Mgr Janusz Urbanczyk said Christians were often unjustly accused of 'bigotry'
A Holy See diplomat has said that Christians face increasing discrimination, even in countries where there is not obvious persecution.
Mgr Janusz Urbanczyk, the Holy See’s permanent representative to the Organisation for Security and Cooperation in Europe (OSCE), was speaking last week at a conference in Vienna on combating intolerance and discrimination against Christians across the OSCE region. The region includes 57 countries in Europe, Central Asia and North America.
Mgr Urbanczyk said that even though the OSCE region does not see “blatant and violent persecution” of Christians as in some parts of the world, “manifestations of intolerance, hate crimes and episodes of violence or vandalism against religious places or objects continue to increase.”
In addition, he said, “offending, insulting or attacking Christians because of their beliefs and their values, including in the media and in public debate, based on a distorted and misinterpreted concept of freedom of expression, often goes uncontested.”
This “worrying trend,” he said, entails “aggressively orchestrated actions, especially in the media and in public discourse, against Christians and all others who express peacefully their religious views, traditions and values.”

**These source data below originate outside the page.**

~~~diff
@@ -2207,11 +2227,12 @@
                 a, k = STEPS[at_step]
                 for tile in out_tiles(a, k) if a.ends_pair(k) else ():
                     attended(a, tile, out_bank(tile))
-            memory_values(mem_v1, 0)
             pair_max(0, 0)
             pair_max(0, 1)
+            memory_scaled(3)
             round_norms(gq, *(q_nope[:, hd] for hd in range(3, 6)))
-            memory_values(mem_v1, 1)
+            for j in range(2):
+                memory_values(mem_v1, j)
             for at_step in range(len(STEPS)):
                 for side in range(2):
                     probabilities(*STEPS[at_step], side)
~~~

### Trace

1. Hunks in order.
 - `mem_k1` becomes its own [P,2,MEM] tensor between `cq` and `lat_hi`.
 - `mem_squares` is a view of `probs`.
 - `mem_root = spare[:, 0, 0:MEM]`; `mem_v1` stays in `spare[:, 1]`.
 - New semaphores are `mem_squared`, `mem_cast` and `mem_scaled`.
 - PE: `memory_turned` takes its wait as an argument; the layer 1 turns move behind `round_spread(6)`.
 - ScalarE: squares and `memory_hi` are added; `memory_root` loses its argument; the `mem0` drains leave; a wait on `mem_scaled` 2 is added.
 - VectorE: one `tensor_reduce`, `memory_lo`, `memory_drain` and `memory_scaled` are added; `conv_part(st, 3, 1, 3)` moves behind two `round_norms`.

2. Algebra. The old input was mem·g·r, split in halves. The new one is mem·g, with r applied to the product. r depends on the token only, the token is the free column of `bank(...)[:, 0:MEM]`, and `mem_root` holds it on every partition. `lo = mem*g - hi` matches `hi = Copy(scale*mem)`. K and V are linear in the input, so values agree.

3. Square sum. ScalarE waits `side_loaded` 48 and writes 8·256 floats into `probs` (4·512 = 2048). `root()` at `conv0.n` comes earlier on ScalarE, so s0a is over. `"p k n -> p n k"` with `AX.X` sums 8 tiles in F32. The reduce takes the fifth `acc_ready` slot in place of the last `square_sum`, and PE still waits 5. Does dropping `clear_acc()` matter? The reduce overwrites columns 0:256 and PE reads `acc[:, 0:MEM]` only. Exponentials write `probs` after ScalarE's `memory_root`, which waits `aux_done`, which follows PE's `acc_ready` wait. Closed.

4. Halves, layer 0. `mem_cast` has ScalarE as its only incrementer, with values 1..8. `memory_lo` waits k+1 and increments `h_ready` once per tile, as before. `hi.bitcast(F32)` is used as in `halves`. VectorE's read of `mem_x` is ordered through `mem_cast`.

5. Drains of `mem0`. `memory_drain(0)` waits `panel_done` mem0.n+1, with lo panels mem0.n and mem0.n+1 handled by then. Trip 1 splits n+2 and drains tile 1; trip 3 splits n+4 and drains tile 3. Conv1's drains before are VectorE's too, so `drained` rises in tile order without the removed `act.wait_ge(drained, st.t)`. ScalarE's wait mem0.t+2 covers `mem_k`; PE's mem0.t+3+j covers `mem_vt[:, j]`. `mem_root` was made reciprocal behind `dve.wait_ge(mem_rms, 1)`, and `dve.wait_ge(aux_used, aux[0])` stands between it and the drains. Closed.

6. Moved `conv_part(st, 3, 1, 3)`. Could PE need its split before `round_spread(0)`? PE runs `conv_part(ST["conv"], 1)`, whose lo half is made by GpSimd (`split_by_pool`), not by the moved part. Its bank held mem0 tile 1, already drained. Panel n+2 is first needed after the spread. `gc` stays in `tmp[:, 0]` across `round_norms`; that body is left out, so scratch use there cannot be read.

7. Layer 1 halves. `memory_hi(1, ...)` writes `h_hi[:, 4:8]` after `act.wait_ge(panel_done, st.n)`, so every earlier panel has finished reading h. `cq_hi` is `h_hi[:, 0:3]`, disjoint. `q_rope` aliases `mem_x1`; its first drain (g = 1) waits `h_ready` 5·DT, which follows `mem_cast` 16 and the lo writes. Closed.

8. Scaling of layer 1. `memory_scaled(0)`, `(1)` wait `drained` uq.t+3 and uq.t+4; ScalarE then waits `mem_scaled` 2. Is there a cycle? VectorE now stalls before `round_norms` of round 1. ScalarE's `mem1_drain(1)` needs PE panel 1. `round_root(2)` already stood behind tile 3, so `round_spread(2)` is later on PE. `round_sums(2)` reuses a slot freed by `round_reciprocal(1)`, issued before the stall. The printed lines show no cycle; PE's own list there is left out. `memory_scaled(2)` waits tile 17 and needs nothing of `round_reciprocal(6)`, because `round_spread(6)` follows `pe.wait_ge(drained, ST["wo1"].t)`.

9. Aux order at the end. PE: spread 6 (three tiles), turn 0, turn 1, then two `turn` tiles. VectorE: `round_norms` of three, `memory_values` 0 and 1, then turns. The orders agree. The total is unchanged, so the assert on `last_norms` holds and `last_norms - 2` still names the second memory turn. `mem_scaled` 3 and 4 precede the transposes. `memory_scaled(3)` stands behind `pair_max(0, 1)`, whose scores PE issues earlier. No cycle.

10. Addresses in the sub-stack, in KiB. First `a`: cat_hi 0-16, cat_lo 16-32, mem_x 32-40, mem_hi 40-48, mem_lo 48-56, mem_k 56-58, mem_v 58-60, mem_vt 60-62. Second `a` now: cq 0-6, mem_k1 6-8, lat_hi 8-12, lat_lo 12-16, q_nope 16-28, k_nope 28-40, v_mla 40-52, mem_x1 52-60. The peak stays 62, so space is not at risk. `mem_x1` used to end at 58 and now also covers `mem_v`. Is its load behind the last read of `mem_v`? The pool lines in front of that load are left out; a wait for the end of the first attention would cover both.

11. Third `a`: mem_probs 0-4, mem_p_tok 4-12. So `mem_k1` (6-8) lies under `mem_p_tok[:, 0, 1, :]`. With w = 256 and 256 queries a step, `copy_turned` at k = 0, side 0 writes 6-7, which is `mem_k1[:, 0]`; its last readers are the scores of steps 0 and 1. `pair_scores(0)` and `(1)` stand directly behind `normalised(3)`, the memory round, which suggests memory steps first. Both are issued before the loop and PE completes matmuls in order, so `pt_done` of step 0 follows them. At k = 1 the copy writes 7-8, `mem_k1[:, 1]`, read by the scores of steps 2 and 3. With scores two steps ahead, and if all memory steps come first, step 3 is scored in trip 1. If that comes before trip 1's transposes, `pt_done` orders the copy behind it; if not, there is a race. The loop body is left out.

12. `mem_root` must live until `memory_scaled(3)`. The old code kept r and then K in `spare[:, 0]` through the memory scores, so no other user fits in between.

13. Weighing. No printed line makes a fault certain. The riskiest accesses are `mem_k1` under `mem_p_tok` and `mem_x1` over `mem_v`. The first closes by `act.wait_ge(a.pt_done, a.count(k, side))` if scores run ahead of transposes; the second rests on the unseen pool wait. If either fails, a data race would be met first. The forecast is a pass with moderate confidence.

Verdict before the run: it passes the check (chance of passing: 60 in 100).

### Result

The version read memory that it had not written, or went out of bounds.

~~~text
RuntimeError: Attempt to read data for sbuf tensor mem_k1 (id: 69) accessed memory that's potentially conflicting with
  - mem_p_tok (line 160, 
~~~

“This seems to be true in particular for those who defend human nature from being reduced to mere matter and from the new ideological colonisation that invades human thought, under the pretence of virtue, modernity and new attitudes, and which is contemptuous of reality as God has created it,” Mgr Urbanczyk said.
“Freedom of expression on these issues seems to be threatened, and believers who share publicly their convictions are often labeled as intolerant or accused of bigotry,” he added.
“The peaceful contribution of religion to public life seems not only to be rejected, but also contested” in many areas, he said, adding that wherever “fundamental freedoms are questioned, security also can be endangered.”
The monsignor called on member states to act decisively to protect Christians “and to address properly, including by adequate legislative measures, all cases of intolerance, discrimination, hate crimes, and violent incidents.”
He said the Holy See also encouraged them “to address the new forms of discrimination, including in the mass media and in public debates, and report and condemn these incidents promptly.”
It is only when government authorities protect and promote tolerance and nondiscrimination can peace and security be assured and a peaceful environment be fostered “where Christians, as well as all other religious groups, can freely profess and practice their faith.”